In the listing below, locate the lines that hold "memset" and copy them.

### RAW DATA
######
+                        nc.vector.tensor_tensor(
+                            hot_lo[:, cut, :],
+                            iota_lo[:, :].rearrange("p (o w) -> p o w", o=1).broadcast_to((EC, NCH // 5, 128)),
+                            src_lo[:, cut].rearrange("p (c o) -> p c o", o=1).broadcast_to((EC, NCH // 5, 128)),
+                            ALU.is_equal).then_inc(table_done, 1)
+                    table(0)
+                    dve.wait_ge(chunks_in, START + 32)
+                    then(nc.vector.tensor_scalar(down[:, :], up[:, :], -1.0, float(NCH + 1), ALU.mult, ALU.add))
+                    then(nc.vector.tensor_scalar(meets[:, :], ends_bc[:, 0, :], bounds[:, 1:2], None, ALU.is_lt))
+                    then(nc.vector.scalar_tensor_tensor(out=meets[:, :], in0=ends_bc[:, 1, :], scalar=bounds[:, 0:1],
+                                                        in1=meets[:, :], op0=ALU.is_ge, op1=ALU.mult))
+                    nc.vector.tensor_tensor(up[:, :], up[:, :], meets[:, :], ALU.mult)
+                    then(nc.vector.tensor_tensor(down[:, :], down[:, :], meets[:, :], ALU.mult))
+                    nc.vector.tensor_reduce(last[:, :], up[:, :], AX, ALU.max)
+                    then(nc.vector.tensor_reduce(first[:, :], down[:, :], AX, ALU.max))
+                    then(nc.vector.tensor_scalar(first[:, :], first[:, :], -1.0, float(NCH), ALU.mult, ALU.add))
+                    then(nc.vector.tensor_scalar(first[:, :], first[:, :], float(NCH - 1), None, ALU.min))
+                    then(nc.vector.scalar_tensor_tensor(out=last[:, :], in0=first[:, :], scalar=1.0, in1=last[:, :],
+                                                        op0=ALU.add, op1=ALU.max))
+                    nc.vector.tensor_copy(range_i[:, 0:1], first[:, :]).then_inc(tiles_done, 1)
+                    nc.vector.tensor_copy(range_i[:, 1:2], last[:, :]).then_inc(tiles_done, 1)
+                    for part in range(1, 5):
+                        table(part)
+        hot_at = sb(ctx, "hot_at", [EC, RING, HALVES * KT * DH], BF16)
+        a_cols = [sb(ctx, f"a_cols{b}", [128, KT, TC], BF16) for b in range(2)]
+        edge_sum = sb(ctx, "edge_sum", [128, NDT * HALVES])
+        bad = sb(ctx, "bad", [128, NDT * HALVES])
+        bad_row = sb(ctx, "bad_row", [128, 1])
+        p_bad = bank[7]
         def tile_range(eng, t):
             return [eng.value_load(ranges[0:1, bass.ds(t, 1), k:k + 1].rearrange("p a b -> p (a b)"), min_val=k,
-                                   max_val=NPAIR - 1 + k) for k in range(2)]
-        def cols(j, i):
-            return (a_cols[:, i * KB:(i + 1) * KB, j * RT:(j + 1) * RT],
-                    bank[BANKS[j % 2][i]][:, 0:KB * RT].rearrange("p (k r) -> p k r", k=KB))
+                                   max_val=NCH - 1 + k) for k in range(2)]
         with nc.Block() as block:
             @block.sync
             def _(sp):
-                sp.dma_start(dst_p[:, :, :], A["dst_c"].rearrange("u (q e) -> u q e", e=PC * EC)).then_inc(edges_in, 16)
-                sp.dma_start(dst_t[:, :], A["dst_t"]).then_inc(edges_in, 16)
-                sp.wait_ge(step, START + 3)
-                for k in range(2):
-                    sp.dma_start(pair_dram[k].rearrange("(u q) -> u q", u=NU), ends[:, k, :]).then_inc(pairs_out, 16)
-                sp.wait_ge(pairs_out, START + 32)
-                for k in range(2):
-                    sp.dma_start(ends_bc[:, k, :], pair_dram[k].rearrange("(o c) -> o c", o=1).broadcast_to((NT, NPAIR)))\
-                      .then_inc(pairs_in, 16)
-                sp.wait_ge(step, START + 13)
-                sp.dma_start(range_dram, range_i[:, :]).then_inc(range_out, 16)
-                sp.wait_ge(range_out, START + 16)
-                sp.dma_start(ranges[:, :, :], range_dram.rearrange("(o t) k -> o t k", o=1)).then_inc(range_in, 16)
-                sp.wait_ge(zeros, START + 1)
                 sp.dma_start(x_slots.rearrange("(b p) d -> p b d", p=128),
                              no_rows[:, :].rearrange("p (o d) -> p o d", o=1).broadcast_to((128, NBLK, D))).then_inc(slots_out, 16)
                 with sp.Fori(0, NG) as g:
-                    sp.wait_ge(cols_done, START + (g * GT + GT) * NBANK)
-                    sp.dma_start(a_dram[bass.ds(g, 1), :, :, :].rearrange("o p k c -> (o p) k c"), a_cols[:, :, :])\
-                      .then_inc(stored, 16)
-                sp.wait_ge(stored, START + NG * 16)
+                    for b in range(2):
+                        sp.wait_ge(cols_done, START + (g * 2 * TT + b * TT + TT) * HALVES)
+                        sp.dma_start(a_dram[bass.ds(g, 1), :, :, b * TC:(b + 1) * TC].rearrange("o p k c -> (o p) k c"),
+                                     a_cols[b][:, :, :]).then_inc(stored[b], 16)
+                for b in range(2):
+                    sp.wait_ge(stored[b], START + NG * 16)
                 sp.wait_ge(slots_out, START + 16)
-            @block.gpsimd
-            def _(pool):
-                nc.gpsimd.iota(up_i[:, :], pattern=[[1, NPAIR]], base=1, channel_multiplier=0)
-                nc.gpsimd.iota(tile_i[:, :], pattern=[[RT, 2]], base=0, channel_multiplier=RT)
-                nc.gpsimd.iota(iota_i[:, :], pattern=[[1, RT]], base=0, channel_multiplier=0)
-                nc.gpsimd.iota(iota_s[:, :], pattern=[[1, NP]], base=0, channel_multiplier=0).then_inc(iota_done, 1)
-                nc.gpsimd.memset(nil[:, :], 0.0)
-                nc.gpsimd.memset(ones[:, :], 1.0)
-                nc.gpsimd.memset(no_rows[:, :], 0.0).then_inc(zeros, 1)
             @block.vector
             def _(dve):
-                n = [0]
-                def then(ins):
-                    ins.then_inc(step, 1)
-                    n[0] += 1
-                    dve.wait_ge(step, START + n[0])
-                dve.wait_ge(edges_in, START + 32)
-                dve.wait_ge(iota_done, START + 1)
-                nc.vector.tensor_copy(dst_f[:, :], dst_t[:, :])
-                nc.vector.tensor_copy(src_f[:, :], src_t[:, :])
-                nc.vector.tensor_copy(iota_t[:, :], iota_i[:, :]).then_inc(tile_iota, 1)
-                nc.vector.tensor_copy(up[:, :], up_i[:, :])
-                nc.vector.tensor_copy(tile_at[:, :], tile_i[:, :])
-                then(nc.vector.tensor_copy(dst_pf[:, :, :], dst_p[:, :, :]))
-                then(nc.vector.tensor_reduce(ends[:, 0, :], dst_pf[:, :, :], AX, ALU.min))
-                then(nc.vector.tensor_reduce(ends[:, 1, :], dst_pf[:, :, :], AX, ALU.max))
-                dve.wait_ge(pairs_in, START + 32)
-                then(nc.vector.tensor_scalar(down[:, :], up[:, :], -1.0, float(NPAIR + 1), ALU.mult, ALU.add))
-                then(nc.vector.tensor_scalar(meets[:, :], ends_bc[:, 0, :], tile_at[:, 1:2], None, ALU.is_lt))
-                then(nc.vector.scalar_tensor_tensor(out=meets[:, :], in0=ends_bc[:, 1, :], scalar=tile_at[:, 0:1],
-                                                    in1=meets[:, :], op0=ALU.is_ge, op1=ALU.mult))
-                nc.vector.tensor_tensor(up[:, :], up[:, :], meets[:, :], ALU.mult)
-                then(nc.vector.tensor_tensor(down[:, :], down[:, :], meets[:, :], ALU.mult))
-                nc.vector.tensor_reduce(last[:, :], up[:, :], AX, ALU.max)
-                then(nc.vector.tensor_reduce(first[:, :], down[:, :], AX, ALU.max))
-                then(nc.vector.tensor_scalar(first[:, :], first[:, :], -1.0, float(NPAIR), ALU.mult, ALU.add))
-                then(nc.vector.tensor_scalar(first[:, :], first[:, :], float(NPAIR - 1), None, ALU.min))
######
### RESULT
-                nc.gpsimd.memset(nil[:, :], 0.0)
-                nc.gpsimd.memset(ones[:, :], 1.0)
-                nc.gpsimd.memset(no_rows[:, :], 0.0).then_inc(zeros, 1)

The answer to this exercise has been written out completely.